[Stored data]
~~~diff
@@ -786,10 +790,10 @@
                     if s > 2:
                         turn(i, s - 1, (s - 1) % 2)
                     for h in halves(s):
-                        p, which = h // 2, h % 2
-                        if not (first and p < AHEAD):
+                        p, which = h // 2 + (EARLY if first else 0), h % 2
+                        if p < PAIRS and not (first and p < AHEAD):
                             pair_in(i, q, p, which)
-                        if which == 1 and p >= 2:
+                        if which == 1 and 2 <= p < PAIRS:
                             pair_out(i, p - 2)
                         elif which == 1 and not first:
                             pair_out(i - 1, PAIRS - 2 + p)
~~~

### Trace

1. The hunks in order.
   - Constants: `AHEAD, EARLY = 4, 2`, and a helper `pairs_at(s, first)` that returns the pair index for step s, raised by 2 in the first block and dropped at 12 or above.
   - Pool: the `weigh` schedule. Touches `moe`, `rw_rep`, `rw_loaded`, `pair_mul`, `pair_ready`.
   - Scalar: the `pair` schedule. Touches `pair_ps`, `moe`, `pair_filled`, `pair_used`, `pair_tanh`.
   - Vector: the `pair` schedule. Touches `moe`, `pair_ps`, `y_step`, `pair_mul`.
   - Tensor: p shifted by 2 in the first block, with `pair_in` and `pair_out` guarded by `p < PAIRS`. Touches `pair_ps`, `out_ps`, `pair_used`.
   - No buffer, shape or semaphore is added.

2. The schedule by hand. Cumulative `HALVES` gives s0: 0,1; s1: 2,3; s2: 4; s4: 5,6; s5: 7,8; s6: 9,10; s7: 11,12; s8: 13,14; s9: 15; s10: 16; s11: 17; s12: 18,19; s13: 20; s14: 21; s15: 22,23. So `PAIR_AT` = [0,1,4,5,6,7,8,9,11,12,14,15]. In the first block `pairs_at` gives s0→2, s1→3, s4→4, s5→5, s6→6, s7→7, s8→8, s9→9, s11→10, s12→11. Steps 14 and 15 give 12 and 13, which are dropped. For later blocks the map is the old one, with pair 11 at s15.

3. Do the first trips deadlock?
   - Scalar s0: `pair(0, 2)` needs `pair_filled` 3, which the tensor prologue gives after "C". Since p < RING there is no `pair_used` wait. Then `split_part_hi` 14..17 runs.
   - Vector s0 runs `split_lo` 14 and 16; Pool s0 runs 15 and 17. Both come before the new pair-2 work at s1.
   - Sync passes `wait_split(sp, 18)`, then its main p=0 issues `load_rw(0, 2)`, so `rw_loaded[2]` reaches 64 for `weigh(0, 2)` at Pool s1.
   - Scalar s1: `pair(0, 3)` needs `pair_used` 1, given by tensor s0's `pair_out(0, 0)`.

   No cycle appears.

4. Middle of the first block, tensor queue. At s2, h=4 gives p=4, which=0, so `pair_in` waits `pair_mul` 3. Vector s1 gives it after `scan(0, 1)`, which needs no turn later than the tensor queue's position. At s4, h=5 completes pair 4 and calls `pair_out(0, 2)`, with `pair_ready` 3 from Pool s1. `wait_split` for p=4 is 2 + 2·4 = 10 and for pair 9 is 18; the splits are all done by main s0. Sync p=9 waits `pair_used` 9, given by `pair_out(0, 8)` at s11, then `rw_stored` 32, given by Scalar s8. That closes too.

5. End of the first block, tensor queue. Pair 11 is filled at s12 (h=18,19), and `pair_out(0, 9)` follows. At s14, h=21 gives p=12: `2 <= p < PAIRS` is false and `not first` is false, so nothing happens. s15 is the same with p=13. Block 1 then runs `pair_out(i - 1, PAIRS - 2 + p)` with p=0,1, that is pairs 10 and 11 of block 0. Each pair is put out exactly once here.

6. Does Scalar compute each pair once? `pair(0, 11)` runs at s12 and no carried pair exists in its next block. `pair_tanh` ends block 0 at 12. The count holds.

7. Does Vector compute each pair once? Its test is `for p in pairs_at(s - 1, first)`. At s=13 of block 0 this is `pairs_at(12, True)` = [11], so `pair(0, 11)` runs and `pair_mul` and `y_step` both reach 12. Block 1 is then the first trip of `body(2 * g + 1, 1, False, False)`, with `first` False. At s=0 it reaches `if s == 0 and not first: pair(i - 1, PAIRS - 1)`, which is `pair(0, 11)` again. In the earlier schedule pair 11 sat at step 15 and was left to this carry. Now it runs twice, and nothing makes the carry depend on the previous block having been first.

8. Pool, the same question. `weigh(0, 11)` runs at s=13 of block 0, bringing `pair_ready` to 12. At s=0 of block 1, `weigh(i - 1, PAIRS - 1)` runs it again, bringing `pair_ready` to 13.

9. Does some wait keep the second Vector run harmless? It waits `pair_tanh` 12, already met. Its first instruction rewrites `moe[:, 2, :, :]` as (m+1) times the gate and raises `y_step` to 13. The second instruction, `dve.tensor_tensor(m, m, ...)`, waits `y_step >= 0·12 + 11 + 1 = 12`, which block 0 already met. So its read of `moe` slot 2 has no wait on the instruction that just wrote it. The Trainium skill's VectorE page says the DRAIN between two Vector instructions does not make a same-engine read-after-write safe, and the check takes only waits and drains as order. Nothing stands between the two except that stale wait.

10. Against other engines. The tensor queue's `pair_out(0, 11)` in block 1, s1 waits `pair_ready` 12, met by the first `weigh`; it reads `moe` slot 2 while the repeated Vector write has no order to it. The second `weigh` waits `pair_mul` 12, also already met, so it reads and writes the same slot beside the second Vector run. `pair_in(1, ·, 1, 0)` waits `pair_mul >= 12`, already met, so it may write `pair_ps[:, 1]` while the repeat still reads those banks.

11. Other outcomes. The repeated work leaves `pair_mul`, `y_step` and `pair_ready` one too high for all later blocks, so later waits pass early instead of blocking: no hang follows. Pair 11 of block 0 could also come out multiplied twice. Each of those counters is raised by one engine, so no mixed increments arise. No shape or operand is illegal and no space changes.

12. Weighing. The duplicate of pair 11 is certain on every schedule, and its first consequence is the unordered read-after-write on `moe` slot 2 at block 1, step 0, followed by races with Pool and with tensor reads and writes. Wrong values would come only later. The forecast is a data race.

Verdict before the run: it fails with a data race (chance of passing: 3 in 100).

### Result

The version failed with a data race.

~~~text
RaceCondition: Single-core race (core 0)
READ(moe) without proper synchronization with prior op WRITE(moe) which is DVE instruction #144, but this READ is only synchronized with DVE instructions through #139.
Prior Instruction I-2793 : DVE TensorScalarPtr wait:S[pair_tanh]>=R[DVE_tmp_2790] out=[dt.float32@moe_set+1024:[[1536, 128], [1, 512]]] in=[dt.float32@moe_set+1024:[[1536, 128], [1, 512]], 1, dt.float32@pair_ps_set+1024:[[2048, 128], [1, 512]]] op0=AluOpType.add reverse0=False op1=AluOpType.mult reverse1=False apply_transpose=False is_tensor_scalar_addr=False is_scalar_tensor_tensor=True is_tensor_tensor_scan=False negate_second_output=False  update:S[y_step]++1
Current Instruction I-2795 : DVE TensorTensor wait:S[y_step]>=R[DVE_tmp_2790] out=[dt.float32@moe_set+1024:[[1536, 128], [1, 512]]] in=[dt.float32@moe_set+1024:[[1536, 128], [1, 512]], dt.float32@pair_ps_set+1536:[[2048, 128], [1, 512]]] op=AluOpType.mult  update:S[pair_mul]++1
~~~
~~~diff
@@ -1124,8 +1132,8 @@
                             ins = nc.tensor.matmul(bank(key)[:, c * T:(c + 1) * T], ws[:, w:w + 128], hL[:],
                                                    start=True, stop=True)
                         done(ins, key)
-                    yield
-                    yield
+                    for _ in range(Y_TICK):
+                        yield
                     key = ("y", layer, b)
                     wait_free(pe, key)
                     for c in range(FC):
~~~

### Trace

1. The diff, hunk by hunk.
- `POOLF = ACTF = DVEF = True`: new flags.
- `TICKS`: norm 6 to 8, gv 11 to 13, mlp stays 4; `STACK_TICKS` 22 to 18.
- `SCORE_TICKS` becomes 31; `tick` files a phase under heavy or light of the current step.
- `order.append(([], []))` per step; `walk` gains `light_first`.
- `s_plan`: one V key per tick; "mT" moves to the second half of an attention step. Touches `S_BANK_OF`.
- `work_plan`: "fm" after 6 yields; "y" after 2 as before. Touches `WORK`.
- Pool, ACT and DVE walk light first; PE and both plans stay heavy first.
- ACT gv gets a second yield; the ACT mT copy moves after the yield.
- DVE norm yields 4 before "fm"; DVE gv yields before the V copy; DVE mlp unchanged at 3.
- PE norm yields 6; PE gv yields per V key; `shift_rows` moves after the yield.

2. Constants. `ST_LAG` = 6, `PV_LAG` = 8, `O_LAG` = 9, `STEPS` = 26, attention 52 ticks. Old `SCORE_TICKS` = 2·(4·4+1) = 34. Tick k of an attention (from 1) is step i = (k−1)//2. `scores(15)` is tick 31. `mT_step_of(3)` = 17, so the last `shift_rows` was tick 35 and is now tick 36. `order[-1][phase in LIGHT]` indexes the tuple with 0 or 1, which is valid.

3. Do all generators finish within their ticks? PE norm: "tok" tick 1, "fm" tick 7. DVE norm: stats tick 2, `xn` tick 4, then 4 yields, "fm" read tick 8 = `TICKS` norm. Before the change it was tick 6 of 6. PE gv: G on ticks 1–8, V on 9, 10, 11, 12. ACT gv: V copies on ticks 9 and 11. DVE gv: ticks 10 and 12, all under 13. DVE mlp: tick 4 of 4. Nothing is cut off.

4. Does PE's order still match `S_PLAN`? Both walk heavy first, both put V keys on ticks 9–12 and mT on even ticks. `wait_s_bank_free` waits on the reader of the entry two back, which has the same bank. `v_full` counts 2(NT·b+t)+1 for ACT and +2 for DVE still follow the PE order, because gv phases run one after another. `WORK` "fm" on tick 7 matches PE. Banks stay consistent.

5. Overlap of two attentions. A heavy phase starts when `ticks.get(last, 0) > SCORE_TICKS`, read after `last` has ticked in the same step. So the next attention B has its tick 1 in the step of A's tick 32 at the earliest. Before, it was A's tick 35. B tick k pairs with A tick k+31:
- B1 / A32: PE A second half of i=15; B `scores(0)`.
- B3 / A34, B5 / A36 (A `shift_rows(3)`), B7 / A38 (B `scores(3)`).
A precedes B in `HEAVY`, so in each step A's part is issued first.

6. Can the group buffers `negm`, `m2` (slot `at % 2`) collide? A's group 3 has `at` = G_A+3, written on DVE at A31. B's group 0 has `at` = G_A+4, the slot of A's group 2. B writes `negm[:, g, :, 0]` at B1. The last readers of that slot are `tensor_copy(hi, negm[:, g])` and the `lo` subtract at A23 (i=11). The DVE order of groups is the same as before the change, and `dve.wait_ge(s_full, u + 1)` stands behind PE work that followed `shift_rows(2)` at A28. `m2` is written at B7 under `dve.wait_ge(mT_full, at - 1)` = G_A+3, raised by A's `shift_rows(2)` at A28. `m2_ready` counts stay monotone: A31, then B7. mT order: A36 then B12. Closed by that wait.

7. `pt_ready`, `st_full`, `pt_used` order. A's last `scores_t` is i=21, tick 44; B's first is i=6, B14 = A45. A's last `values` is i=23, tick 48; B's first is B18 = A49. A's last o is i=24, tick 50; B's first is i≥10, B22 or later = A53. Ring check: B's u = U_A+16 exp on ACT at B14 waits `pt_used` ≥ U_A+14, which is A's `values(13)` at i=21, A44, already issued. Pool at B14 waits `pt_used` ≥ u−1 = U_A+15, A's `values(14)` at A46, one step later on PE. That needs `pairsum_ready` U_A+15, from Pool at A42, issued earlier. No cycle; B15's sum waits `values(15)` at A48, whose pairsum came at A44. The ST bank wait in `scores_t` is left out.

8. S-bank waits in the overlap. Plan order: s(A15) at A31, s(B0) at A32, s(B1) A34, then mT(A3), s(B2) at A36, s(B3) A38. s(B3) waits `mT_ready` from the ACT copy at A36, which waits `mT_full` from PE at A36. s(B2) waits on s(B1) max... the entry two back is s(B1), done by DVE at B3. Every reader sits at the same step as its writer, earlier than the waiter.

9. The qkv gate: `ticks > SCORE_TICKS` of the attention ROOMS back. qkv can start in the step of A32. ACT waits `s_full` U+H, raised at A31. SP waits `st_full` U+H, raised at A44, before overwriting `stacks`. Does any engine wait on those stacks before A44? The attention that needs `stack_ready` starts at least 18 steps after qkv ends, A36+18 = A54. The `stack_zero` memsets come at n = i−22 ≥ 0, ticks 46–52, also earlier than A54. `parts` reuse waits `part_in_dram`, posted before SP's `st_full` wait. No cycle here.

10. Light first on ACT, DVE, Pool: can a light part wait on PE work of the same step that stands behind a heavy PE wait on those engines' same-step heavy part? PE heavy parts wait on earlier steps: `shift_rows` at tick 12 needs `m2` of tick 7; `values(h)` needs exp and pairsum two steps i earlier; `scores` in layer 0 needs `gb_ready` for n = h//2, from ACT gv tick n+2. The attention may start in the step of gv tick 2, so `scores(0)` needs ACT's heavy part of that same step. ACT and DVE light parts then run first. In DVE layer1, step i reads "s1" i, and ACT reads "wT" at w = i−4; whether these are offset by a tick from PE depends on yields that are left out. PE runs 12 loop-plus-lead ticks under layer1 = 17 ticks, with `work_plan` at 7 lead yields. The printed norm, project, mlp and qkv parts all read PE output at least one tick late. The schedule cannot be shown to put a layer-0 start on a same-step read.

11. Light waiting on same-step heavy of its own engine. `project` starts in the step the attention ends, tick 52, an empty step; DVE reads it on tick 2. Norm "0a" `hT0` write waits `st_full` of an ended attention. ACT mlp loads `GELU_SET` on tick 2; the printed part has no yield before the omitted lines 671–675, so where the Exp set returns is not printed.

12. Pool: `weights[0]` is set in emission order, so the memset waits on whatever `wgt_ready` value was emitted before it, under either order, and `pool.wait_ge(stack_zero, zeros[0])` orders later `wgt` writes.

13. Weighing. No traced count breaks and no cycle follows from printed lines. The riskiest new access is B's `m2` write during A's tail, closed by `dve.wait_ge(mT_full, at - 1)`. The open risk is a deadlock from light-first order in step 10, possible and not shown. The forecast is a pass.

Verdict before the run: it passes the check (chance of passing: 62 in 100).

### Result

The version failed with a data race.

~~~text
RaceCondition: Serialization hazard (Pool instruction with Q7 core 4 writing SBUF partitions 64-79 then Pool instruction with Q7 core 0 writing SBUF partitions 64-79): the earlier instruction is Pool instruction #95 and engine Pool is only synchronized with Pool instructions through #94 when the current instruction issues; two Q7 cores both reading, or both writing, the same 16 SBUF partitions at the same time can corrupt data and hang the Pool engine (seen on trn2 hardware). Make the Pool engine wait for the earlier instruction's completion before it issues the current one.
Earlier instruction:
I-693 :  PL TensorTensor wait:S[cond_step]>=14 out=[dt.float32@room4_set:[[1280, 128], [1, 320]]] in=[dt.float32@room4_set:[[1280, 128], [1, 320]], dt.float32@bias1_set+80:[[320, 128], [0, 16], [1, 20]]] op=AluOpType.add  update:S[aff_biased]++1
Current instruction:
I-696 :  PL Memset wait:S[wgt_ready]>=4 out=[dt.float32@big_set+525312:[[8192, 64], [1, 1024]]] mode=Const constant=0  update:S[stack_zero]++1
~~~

**Action item:**
The line above containing "the current step.", the line containing "key per tick;", and every line between them are to be transcribed exactly; no other line is wanted.

**Answer to this exercise:**
- `SCORE_TICKS` becomes 31; `tick` files a phase under heavy or light of the current step.
- `order.append(([], []))` per step; `walk` gains `light_first`.
- `s_plan`: one V key per tick; "mT" moves to the second half of an attention step. Touches `S_BANK_OF`.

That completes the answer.